The CFI checker deals with false positives by whitelisting problematic code patterns. If a return instruction triggers a
violation, the checker reads the instructions that come right before the return. If these instructions match one of the
whitelisted code patterns, the plugin ignores the CFI violation. If the return instruction comes from or goes to an
unknown code region, the violation is likewise ignored. Finally, the few functions that come with non-standard prologs
are whitelisted too. Note that this does not work for 64-bit calling conventions since they do not have a common prolog
pattern.

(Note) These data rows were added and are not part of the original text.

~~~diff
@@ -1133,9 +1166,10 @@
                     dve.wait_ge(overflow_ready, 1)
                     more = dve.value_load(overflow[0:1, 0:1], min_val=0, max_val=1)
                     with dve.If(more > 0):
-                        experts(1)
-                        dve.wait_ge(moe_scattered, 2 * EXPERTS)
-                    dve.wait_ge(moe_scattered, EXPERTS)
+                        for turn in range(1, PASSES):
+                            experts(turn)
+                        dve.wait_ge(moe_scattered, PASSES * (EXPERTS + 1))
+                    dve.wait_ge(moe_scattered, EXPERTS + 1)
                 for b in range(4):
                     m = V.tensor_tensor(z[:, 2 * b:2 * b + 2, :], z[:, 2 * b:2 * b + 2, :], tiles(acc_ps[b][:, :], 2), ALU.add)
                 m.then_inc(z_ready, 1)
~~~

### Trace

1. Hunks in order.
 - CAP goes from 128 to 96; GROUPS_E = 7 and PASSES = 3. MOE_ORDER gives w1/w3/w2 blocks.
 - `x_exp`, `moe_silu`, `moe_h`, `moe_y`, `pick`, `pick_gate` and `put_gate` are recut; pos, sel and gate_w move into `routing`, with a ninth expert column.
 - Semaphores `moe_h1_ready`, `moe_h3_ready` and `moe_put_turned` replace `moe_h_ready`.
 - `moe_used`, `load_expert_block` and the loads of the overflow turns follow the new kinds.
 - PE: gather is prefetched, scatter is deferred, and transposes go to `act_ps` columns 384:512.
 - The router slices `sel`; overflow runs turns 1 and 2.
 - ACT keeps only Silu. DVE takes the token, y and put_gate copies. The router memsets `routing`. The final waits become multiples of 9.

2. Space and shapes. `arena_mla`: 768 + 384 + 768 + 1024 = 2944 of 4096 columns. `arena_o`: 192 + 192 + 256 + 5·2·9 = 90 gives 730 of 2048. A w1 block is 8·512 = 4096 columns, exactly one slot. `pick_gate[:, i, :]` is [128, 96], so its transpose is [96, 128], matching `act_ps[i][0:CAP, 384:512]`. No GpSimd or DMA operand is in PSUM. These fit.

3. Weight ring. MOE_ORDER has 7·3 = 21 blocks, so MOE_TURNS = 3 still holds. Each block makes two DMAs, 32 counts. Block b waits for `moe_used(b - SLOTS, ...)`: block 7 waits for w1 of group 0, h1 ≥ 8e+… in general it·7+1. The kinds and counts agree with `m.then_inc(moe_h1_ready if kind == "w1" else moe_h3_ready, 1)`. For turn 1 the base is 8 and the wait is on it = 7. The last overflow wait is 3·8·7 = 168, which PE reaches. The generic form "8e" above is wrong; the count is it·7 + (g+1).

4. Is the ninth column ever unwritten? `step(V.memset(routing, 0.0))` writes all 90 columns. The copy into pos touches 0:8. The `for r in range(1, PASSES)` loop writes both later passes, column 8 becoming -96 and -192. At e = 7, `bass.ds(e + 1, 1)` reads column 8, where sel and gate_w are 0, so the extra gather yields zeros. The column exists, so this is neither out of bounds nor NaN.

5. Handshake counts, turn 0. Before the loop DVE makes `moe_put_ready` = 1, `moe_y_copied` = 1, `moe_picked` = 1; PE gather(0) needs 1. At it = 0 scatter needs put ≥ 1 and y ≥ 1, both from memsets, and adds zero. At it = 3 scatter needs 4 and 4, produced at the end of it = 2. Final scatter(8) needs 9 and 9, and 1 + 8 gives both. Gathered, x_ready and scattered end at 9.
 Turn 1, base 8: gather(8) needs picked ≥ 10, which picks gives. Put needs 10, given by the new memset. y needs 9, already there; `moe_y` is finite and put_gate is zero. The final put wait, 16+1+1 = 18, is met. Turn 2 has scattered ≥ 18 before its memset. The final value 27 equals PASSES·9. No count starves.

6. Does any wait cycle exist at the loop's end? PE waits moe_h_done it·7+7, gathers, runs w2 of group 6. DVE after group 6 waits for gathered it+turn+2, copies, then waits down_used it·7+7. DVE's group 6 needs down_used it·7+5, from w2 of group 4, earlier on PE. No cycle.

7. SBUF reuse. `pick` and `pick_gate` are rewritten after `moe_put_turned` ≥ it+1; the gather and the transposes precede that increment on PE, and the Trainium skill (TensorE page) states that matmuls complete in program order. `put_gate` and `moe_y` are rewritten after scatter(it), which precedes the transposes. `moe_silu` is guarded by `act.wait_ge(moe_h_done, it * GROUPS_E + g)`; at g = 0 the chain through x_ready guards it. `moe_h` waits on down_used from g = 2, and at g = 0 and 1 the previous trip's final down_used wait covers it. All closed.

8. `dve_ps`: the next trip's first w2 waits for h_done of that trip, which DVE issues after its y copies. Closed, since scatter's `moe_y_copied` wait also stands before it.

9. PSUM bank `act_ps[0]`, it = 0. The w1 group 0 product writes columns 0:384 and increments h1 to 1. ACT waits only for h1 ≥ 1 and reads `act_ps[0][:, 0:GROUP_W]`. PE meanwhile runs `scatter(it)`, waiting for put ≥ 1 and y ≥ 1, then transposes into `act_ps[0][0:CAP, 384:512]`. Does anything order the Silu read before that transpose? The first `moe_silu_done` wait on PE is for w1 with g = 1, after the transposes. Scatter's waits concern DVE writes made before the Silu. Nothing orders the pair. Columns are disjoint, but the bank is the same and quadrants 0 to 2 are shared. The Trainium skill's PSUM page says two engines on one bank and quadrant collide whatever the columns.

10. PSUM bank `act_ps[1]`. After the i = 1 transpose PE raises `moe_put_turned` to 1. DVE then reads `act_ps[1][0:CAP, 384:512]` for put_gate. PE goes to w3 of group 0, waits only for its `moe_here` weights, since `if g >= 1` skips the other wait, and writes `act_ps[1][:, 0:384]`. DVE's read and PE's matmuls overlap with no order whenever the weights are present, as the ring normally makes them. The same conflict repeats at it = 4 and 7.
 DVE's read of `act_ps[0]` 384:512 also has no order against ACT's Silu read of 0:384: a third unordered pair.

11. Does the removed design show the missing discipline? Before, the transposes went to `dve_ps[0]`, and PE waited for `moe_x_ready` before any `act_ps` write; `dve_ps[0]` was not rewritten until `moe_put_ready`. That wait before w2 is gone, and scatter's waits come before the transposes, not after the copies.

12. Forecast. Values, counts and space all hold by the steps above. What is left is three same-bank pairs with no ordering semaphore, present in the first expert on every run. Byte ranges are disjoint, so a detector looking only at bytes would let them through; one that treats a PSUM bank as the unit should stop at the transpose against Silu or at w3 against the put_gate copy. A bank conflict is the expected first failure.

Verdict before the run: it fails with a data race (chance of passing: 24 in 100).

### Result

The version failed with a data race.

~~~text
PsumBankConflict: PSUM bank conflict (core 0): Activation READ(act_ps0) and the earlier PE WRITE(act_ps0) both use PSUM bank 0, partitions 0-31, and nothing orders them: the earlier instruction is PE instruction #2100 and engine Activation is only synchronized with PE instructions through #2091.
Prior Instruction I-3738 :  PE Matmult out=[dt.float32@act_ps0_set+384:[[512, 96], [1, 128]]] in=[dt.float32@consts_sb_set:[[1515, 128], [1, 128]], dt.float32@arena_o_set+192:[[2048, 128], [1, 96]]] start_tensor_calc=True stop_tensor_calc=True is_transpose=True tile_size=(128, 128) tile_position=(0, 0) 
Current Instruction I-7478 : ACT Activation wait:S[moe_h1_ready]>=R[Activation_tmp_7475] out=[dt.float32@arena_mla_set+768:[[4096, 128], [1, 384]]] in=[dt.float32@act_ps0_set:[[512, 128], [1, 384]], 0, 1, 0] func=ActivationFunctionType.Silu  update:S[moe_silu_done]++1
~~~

An alternative would be to use tools like IDA to extract function addresses more accurately.

This whitelisting approach, while simple, may lead to false negatives. For example, it is theoretically possible for
an exploit to use gadgets that are whitelisted code patterns in order to evade detection. Likewise, the set of call
targets is overapproximated. A malicious payload could invoke a function, but not one that is intended to be called
at the particular call site. Solving this requires further program analysis in order to be accurate.

Finally, the CFI checker plugin does not support indirect jumps. An exploit that uses jump-oriented programming instead
of return-oriented programming will go undetected.


Conclusion
==========

In this tutorial, we learnt how to use S2E to detect control flow integrity violation in Microsoft Office. Here are
a few pointers for what to explore next:

* Turn S2E into a powerful malware analysis engine. A CFI violation is pretty much always an indication that
  something fishy is going on. Use this observation to detect any kind of malicious documents without having to use
  easily bypassable virus signatures and other heuristics.

* Improve the ``CFIChecker`` plugin to support Linux applications, kernel code, better 64-bit support, proper
  handling of user-space C++ exceptions, fewer FPs and FNs, more big applications (Adobe Reader...).